WHAT IS EXPECTED:
Your answer must be every line of the data that contains "items".

WORKING DATA:
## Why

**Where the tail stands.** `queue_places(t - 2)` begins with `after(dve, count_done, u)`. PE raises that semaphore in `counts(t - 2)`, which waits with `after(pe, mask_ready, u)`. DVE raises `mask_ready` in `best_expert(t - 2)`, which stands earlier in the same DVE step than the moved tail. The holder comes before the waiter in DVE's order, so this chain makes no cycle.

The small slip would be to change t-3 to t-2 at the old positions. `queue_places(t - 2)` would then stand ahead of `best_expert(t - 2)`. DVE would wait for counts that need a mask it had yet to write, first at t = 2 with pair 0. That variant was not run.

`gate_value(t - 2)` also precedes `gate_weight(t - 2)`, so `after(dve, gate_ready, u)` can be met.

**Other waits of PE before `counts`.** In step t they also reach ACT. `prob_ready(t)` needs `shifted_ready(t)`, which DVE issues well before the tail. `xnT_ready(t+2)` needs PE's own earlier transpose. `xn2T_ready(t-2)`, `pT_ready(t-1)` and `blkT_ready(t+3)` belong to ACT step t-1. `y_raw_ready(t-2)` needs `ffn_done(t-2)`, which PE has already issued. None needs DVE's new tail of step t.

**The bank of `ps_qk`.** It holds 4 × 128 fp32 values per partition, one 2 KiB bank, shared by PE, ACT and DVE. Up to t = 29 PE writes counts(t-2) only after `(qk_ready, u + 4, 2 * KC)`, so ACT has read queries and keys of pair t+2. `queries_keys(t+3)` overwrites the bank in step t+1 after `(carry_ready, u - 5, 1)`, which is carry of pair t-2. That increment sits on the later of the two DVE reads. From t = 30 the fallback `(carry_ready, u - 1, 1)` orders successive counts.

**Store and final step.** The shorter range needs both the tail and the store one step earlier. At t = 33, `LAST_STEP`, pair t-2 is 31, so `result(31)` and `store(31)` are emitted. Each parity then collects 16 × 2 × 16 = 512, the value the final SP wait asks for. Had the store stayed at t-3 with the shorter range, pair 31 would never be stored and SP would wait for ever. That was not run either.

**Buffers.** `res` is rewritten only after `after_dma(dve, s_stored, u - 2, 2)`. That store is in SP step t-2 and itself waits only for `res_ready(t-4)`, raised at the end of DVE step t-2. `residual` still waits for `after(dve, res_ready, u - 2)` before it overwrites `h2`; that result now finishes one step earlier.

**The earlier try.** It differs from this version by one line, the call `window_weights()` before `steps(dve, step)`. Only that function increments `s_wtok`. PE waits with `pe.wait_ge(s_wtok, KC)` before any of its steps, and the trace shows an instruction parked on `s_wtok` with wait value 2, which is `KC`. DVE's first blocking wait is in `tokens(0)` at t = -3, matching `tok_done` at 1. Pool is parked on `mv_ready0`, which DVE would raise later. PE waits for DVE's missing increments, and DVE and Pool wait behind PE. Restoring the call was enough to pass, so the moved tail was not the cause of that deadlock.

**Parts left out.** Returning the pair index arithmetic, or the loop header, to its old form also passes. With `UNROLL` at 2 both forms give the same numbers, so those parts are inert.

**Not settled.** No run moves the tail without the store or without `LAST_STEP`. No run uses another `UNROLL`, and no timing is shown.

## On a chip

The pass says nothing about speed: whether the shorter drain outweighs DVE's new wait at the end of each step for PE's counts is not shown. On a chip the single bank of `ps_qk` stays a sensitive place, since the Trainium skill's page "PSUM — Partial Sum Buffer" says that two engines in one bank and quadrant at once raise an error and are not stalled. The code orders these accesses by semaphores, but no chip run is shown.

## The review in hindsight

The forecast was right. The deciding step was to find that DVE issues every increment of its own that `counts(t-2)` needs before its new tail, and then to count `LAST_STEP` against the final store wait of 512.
* * *
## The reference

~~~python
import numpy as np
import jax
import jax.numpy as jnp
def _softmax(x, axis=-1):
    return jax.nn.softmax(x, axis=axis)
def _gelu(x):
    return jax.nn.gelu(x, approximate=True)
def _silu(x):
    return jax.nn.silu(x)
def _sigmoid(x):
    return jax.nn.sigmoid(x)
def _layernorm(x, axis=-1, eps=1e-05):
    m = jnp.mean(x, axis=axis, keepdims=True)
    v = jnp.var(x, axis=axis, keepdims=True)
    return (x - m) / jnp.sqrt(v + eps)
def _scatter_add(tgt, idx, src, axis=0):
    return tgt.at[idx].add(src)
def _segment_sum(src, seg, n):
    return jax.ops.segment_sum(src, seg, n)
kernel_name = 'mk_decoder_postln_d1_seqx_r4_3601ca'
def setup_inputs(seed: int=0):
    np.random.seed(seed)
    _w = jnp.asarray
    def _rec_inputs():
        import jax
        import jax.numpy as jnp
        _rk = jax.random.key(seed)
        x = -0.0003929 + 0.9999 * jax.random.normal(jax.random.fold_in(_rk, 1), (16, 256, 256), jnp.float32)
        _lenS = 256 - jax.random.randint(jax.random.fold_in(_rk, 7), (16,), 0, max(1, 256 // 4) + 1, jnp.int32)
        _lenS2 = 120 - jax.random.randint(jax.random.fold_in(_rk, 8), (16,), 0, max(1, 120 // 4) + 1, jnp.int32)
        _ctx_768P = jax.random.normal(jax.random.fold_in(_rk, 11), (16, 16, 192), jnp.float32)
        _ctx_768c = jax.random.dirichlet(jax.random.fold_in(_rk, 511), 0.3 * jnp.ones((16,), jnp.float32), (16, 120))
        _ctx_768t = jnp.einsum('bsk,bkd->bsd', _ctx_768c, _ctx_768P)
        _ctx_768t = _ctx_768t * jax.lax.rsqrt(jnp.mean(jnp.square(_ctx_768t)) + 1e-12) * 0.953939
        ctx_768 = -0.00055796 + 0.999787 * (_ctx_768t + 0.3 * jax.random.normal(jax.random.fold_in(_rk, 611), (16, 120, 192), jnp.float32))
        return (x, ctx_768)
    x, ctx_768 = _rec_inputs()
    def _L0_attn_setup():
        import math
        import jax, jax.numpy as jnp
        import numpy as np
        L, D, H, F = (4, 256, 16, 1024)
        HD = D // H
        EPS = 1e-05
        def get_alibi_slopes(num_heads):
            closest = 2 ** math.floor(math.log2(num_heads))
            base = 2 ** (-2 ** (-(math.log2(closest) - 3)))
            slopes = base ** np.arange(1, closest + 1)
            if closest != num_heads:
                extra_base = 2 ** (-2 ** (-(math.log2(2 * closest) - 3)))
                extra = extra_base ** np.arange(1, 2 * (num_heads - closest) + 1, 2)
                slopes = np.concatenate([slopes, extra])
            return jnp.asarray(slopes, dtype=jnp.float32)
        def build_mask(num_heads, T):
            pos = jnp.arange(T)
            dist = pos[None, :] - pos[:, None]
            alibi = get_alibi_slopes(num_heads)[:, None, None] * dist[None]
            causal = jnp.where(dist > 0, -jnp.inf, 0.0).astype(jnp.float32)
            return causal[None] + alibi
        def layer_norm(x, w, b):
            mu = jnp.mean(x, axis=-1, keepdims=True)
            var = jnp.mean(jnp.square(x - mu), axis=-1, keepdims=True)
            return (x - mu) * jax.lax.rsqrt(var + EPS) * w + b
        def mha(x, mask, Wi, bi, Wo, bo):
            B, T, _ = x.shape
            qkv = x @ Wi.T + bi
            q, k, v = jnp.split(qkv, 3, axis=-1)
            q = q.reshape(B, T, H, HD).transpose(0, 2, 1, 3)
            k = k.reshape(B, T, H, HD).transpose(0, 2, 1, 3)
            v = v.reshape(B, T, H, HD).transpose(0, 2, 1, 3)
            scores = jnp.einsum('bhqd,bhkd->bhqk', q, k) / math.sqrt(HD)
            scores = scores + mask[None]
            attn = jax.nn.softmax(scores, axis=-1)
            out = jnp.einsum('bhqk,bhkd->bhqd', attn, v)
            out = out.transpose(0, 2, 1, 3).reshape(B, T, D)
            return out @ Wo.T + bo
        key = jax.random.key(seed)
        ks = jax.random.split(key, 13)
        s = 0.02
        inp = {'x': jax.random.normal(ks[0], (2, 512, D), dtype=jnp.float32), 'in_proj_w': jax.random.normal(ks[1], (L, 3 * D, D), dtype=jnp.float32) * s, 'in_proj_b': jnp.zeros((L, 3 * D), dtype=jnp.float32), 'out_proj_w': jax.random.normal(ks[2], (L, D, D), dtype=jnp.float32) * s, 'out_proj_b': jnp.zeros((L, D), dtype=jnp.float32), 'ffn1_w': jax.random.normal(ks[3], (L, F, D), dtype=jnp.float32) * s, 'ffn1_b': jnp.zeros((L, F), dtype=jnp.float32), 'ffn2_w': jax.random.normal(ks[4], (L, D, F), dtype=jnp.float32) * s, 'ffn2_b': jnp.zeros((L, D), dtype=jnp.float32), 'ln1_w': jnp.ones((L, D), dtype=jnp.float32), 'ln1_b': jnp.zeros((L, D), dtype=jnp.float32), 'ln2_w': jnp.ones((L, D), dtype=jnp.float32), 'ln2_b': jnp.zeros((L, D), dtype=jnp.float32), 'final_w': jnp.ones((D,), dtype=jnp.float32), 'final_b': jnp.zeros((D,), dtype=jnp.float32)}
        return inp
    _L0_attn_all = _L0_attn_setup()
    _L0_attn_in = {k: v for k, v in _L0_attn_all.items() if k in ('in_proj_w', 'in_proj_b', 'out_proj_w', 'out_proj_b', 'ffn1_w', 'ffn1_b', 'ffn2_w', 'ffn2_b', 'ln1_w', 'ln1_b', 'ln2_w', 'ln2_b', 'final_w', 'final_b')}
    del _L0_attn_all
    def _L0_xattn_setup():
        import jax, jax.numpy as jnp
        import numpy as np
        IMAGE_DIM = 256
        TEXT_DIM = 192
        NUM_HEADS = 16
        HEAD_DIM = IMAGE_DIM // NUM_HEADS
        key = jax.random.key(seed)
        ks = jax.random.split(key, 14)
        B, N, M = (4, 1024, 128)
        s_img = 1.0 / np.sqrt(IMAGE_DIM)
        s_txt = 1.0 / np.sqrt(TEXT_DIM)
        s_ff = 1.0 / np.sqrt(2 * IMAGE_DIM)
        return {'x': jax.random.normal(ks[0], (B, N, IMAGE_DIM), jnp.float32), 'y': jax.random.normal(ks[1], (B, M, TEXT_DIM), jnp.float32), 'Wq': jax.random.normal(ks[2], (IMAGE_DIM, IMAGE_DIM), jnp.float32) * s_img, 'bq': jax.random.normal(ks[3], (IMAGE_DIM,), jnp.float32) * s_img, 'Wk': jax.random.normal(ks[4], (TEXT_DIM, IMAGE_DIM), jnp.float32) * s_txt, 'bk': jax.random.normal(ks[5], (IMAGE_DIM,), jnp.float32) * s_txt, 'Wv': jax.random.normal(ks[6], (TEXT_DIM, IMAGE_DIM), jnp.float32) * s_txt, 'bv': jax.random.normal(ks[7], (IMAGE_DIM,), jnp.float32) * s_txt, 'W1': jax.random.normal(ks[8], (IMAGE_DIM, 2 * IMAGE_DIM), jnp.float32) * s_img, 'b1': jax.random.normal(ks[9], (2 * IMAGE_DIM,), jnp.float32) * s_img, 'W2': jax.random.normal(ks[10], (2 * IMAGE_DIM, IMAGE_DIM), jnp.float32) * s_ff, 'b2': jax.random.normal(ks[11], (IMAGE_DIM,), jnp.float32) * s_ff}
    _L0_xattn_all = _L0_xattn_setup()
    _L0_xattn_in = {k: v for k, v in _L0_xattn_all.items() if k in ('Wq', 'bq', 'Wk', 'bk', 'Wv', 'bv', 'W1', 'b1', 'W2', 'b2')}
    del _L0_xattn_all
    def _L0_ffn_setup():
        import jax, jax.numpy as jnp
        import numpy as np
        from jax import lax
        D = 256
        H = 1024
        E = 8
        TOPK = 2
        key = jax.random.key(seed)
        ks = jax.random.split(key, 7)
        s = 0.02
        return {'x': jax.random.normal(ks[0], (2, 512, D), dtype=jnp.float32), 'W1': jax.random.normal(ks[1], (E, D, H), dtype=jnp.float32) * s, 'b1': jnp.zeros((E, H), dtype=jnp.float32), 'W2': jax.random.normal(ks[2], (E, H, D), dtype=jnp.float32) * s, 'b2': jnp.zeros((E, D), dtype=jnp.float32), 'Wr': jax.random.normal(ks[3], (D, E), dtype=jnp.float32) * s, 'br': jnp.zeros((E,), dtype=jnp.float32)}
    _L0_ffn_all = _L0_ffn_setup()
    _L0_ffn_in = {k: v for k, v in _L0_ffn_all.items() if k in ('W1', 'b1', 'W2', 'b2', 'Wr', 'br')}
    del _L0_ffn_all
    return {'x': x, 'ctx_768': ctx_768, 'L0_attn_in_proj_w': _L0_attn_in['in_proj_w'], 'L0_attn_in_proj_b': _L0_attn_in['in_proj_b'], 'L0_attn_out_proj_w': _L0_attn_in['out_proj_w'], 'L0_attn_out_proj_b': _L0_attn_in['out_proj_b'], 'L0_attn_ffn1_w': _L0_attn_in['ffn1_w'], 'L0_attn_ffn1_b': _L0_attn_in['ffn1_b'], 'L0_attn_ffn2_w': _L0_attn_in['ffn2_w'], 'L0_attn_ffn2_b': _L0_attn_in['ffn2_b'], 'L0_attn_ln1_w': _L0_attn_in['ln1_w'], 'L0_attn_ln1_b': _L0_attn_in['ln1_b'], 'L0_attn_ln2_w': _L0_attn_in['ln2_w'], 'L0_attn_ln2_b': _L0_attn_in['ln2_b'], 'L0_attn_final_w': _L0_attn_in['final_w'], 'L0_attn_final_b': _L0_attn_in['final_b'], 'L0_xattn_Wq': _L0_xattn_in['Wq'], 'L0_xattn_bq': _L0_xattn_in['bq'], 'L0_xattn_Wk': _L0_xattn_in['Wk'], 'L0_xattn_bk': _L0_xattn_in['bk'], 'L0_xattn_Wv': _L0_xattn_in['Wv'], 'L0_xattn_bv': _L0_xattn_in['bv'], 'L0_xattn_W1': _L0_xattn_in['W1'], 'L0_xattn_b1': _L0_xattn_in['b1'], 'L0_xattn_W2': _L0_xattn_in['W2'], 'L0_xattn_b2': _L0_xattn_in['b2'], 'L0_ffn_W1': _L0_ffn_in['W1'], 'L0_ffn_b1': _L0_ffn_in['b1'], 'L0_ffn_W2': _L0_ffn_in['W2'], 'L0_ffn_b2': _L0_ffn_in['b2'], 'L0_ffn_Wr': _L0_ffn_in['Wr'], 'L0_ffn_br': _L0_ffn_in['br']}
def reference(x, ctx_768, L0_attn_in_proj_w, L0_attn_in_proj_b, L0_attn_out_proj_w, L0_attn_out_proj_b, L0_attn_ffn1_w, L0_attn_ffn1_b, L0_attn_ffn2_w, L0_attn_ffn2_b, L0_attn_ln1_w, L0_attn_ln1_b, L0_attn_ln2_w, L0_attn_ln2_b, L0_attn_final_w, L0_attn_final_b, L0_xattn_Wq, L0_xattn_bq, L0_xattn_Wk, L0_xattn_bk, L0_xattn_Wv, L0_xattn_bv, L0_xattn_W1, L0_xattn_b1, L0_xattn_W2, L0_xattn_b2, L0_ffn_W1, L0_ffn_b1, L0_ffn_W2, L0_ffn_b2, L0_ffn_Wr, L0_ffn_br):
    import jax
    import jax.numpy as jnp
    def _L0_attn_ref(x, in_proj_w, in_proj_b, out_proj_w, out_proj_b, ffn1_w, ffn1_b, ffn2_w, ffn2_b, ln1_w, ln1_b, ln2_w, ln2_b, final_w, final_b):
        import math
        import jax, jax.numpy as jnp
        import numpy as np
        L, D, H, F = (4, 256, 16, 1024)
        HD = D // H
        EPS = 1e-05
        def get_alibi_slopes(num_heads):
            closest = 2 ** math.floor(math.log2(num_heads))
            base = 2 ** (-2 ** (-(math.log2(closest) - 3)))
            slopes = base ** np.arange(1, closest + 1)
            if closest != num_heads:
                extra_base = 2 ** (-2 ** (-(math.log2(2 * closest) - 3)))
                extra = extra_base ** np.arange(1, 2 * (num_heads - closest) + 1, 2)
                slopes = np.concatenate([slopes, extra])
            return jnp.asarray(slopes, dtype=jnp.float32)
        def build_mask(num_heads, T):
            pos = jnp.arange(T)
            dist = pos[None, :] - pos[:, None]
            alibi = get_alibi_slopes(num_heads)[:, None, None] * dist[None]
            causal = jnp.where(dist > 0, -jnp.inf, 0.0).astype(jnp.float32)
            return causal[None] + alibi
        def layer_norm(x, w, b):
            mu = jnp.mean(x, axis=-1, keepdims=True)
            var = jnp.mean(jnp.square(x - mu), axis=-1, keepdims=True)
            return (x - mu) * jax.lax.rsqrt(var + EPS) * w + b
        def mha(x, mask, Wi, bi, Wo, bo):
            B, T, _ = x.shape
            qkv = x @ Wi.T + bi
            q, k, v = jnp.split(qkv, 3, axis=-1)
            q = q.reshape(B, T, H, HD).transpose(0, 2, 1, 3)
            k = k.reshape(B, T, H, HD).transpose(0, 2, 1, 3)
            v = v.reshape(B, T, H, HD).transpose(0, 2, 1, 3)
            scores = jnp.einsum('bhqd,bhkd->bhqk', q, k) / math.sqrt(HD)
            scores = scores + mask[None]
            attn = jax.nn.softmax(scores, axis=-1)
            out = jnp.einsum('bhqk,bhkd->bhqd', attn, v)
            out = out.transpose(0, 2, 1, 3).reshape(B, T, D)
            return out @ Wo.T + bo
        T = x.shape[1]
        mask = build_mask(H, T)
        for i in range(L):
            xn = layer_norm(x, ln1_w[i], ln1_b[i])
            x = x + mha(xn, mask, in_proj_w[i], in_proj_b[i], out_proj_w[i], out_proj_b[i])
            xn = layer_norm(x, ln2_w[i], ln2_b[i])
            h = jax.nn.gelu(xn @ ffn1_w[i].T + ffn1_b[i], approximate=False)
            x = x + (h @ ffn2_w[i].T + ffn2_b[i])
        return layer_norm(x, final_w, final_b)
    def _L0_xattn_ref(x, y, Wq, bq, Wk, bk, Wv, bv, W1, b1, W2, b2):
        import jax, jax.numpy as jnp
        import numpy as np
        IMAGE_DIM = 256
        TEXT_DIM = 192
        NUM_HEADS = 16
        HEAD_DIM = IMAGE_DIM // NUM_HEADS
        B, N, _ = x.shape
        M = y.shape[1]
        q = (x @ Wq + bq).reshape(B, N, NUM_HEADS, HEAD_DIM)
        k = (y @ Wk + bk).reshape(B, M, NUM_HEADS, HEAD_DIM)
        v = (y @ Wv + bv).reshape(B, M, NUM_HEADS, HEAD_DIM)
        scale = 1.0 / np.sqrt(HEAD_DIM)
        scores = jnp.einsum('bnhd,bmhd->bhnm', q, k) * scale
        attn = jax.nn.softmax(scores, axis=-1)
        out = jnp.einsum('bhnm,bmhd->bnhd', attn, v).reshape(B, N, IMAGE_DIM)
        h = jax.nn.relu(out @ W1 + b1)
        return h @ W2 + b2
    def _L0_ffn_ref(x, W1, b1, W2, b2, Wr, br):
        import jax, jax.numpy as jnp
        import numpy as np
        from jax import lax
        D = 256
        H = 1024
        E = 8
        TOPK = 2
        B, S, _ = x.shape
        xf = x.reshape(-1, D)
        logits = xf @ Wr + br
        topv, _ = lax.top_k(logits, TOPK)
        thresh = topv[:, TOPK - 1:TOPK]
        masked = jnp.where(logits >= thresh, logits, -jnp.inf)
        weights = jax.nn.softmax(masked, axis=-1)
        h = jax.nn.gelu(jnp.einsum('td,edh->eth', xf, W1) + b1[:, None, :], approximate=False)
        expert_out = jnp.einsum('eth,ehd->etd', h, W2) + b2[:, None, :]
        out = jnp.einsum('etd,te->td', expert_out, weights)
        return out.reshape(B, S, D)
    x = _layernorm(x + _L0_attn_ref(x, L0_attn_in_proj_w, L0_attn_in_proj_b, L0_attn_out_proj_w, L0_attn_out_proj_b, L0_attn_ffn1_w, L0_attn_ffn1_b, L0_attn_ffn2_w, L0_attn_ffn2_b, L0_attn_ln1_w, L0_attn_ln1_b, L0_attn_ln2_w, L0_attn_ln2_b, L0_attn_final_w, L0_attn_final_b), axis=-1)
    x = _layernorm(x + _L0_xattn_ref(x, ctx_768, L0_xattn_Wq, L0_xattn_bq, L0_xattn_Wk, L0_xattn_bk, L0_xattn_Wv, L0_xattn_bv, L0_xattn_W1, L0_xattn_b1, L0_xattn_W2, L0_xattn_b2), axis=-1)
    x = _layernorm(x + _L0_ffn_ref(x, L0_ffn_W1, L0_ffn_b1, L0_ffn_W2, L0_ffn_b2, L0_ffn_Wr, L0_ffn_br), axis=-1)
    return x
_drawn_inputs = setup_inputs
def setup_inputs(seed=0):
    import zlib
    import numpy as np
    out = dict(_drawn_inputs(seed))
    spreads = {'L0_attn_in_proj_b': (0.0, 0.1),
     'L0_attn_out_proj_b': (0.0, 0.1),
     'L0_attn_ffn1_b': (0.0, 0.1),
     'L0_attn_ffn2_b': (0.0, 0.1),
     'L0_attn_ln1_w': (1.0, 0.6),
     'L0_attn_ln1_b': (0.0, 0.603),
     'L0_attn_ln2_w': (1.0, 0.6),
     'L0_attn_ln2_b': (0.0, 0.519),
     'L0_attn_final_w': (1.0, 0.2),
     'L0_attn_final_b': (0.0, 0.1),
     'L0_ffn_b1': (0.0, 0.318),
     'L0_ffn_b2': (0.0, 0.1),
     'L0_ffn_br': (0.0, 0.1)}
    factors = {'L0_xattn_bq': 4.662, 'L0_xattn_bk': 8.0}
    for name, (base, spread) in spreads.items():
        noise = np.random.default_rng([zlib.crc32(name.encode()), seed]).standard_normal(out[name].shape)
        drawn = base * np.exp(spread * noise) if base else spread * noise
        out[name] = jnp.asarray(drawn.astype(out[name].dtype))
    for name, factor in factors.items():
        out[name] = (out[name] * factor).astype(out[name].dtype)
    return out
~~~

SOLUTION TO THIS PROBLEM:
    _L0_attn_in = {k: v for k, v in _L0_attn_all.items() if k in ('in_proj_w', 'in_proj_b', 'out_proj_w', 'out_proj_b', 'ffn1_w', 'ffn1_b', 'ffn2_w', 'ffn2_b', 'ln1_w', 'ln1_b', 'ln2_w', 'ln2_b', 'final_w', 'final_b')}
    _L0_xattn_in = {k: v for k, v in _L0_xattn_all.items() if k in ('Wq', 'bq', 'Wk', 'bk', 'Wv', 'bv', 'W1', 'b1', 'W2', 'b2')}
    _L0_ffn_in = {k: v for k, v in _L0_ffn_all.items() if k in ('W1', 'b1', 'W2', 'b2', 'Wr', 'br')}
    for name, (base, spread) in spreads.items():
    for name, factor in factors.items():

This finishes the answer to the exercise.